### Task item
Scan the records below for the line containing "The two measures" and the line containing "- The step that the start". Copy both, plus every line between, exactly.

### Excerpted data
------------------------------------

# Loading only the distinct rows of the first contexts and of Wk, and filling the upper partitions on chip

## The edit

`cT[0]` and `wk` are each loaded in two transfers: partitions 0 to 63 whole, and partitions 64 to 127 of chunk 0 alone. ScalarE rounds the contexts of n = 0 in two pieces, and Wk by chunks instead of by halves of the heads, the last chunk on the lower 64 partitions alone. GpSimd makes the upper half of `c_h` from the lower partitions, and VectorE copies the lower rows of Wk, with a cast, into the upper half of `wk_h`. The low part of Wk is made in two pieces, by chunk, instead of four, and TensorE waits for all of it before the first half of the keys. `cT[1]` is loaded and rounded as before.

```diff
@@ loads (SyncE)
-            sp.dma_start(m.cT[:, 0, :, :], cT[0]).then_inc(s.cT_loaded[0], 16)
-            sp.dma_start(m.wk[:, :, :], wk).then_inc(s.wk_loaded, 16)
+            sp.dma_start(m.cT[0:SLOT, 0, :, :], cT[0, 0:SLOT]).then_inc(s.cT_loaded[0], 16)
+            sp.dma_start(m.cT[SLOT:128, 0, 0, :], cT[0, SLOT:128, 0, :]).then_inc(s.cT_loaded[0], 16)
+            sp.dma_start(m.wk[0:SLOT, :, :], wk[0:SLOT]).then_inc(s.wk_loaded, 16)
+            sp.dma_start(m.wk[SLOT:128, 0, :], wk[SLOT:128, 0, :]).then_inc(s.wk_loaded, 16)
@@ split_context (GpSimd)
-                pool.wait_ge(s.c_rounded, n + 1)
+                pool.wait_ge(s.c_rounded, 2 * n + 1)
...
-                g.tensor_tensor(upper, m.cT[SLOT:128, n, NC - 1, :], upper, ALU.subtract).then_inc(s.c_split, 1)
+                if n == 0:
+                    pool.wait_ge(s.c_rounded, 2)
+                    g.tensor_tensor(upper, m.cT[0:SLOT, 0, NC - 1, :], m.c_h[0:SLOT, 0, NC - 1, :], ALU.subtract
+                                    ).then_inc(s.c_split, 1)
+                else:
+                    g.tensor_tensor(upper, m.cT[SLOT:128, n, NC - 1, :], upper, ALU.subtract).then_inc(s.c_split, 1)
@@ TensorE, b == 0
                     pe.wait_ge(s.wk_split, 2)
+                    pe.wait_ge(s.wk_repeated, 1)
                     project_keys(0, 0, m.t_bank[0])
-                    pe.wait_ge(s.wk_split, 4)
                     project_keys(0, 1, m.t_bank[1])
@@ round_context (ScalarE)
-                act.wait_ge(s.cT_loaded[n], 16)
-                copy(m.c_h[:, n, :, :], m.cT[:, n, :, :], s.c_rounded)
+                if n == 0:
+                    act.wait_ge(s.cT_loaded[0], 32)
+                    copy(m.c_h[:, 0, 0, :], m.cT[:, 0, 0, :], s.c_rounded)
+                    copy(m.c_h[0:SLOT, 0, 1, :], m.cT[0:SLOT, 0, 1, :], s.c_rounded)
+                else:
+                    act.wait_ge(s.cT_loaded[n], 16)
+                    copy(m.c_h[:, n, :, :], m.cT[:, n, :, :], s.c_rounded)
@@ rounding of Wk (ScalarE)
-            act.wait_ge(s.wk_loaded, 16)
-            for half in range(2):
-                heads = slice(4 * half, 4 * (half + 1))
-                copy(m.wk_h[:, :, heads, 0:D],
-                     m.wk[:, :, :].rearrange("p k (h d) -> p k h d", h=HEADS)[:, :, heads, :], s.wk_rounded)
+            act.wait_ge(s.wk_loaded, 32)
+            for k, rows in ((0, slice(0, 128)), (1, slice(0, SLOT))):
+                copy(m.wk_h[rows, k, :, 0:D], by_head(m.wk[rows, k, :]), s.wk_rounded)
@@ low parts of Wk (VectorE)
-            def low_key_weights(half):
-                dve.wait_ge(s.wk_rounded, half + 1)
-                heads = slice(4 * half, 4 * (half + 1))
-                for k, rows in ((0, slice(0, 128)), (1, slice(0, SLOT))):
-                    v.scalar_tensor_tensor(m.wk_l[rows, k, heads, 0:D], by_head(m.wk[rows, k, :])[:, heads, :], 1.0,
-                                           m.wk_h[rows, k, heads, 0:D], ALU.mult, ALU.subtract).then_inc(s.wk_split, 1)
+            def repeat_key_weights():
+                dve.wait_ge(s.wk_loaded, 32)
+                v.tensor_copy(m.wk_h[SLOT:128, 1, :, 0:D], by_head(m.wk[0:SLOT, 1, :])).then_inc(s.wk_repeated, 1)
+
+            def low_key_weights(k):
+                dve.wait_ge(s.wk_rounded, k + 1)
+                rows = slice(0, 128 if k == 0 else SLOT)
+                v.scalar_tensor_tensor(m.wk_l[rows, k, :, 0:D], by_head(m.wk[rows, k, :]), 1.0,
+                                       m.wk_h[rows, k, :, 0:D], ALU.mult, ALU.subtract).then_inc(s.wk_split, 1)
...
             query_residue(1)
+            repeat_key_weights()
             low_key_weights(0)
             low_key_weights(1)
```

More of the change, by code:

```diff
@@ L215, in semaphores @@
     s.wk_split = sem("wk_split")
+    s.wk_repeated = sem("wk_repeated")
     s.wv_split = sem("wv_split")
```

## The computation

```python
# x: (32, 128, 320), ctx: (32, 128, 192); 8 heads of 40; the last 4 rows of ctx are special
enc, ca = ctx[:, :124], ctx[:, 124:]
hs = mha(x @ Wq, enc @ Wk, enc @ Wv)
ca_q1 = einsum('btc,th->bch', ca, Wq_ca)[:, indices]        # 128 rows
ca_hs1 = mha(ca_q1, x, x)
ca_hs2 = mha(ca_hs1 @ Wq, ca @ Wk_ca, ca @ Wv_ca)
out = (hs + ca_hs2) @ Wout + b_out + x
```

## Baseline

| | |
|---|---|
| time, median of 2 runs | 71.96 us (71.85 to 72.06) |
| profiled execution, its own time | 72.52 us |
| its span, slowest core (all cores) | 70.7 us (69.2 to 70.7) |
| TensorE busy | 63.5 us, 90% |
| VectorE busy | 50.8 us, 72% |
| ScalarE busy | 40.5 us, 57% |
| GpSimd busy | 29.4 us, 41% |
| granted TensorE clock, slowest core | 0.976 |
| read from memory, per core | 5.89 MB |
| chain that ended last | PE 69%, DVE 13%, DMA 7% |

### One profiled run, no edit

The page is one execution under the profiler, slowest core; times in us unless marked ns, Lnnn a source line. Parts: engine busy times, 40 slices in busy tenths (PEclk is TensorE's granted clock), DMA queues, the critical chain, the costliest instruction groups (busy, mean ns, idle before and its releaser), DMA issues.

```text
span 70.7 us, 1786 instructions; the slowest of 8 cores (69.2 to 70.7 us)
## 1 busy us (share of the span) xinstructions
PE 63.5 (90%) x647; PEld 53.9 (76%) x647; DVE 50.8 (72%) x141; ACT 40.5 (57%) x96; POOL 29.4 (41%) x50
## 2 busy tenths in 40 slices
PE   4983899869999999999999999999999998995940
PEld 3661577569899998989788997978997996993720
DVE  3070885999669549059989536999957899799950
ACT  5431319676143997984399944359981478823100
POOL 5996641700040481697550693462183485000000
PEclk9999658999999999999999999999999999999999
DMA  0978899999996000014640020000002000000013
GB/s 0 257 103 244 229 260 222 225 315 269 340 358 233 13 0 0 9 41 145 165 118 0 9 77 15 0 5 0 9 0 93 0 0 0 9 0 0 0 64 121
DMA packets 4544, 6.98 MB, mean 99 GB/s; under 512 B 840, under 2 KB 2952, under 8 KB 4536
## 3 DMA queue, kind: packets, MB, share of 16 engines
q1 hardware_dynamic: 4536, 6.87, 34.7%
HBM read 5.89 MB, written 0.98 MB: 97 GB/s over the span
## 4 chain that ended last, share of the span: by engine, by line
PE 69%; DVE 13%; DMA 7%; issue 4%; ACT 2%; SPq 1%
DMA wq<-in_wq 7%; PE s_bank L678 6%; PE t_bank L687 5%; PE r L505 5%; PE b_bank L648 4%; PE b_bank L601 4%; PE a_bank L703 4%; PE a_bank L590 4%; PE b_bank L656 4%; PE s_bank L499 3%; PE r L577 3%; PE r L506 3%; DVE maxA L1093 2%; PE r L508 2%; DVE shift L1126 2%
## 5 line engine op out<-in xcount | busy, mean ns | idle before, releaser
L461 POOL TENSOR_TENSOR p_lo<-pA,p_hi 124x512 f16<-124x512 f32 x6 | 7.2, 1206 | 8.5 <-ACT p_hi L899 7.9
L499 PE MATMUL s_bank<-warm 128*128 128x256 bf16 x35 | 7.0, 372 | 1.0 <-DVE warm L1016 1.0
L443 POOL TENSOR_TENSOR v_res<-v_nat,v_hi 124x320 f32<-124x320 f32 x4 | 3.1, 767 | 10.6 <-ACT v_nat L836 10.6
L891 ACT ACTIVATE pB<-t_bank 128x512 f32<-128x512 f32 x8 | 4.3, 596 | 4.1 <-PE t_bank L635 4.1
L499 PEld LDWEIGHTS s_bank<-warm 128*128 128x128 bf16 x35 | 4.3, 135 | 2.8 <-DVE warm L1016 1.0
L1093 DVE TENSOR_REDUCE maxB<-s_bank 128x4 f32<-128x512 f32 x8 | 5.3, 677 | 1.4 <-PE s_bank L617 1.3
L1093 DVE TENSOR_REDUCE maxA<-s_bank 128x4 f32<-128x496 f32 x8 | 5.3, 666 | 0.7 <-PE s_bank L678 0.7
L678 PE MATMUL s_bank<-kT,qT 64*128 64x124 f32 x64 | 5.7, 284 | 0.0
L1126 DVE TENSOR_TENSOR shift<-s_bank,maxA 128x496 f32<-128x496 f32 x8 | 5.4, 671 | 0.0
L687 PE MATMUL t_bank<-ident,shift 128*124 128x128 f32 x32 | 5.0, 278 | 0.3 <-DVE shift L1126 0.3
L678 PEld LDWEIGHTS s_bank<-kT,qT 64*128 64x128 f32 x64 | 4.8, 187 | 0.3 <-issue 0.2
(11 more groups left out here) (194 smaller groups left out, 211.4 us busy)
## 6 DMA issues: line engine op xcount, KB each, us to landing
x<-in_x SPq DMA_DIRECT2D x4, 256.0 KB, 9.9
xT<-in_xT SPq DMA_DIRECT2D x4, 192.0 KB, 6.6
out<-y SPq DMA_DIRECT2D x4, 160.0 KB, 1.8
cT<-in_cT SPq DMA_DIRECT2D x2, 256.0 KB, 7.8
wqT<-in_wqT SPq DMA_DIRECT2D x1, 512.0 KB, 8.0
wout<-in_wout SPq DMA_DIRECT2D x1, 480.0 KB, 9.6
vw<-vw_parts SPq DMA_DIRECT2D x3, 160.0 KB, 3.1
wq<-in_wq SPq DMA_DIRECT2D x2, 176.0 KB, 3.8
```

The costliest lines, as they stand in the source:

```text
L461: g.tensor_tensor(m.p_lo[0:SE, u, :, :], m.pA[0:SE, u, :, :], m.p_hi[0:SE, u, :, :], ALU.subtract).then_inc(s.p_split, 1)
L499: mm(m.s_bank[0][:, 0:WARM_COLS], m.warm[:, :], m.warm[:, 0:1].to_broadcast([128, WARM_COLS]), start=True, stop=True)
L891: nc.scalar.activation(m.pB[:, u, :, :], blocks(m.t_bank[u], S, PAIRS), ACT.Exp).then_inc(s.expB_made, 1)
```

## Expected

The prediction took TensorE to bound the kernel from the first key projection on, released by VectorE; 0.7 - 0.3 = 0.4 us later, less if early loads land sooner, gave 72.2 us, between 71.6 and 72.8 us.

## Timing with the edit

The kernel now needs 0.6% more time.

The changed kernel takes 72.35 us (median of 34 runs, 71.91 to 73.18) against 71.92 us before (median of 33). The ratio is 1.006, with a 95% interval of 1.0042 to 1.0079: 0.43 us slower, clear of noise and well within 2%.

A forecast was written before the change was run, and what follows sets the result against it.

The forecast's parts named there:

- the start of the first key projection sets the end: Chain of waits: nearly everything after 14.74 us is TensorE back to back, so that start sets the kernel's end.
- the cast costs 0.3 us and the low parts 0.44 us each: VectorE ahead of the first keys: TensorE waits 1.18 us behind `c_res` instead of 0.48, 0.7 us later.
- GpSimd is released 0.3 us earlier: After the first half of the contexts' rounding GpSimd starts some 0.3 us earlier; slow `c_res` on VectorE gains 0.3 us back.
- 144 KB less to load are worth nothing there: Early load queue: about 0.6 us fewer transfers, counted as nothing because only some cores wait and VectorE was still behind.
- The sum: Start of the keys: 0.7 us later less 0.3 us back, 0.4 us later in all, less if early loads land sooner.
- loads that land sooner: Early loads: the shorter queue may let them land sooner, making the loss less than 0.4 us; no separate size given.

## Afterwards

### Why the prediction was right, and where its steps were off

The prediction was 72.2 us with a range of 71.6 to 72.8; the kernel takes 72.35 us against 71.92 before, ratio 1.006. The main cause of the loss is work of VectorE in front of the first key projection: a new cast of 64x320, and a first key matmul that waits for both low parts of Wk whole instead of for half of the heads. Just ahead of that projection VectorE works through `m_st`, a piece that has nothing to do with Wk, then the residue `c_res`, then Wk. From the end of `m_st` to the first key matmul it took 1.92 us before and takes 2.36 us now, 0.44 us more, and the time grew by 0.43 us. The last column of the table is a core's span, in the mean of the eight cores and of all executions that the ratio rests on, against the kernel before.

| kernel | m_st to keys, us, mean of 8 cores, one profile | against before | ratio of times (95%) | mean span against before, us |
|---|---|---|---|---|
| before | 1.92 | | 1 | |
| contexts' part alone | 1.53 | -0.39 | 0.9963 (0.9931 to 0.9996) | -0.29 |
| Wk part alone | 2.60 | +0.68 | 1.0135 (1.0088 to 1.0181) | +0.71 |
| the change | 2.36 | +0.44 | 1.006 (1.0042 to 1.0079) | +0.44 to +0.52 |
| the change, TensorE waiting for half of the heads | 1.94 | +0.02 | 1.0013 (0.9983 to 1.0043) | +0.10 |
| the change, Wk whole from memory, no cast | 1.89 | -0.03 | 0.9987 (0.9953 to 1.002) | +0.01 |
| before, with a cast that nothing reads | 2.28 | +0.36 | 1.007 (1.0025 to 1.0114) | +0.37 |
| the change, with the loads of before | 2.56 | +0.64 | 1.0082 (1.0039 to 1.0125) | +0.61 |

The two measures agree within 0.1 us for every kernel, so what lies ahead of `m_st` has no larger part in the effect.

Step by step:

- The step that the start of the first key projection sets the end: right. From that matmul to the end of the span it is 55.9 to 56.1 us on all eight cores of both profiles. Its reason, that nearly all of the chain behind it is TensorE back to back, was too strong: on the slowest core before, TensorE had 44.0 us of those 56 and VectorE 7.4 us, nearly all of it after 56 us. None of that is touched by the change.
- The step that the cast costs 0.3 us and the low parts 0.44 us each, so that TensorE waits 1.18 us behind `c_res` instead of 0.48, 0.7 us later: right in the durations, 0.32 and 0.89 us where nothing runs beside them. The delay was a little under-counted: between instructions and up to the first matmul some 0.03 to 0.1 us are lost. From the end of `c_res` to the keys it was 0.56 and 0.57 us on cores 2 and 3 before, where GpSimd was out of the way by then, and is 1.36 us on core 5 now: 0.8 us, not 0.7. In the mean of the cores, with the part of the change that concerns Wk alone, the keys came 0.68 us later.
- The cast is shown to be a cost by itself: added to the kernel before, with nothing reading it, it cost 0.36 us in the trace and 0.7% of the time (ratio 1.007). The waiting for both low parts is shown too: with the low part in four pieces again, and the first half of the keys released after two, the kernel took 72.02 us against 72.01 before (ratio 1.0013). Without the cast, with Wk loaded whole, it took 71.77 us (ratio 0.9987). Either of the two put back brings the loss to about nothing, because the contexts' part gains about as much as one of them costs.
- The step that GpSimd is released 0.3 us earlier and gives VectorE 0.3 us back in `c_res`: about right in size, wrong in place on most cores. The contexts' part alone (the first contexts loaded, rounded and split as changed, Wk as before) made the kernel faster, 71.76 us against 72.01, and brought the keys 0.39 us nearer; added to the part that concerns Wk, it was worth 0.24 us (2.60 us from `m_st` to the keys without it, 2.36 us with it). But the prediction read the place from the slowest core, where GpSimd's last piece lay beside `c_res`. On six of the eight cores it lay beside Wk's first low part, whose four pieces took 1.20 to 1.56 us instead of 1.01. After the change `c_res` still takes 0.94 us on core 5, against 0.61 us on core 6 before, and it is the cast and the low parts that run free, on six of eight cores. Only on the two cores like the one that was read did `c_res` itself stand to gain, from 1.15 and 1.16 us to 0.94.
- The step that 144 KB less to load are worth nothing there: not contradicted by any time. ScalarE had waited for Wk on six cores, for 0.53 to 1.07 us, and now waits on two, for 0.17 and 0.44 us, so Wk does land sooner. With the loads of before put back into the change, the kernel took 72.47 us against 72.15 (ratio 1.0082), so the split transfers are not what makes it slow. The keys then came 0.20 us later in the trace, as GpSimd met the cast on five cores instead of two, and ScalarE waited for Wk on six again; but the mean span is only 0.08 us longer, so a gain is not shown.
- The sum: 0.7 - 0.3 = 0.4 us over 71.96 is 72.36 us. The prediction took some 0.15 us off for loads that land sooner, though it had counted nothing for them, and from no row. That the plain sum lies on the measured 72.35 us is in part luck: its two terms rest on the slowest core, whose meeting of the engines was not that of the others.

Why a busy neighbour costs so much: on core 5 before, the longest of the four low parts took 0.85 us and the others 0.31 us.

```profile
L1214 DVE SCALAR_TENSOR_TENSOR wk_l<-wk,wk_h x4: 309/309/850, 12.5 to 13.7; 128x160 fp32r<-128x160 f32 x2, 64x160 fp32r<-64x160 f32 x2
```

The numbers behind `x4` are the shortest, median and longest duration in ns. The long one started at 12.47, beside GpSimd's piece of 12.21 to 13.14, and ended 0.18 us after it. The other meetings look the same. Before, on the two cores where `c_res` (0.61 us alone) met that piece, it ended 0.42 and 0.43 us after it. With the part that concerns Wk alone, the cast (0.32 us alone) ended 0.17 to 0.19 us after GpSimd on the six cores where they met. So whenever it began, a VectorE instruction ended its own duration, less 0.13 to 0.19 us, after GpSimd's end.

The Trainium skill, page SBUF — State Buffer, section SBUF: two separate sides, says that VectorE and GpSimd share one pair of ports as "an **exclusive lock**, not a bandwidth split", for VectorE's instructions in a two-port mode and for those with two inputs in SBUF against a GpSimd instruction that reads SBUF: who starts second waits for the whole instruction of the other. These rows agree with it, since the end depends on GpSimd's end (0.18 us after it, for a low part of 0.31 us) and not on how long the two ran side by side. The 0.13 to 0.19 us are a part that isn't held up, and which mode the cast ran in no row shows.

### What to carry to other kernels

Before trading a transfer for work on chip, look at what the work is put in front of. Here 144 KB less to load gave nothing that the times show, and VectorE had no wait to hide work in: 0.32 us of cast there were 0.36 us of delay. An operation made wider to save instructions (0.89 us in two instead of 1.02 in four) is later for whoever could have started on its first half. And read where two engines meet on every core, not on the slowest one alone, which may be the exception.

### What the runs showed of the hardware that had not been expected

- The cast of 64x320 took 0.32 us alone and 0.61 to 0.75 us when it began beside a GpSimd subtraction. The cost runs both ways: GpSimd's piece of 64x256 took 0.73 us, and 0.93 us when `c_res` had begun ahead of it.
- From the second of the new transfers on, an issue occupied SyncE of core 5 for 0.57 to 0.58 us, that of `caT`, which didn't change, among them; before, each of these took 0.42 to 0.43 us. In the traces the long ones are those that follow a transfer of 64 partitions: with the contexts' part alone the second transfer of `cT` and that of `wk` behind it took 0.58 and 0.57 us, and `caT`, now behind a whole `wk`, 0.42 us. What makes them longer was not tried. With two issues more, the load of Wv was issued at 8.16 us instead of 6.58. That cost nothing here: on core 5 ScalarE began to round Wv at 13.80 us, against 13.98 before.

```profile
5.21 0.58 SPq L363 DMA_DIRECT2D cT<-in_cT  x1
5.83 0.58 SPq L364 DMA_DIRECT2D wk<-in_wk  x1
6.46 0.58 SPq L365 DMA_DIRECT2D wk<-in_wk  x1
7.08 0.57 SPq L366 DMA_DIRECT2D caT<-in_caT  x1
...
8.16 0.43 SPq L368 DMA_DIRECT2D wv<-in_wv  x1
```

------------------------------------

### Result below
The two measures agree within 0.1 us for every kernel, so what lies ahead of `m_st` has no larger part in the effect.

Step by step:

- The step that the start of the first key projection sets the end: right. From that matmul to the end of the span it is 55.9 to 56.1 us on all eight cores of both profiles. Its reason, that nearly all of the chain behind it is TensorE back to back, was too strong: on the slowest core before, TensorE had 44.0 us of those 56 and VectorE 7.4 us, nearly all of it after 56 us. None of that is touched by the change.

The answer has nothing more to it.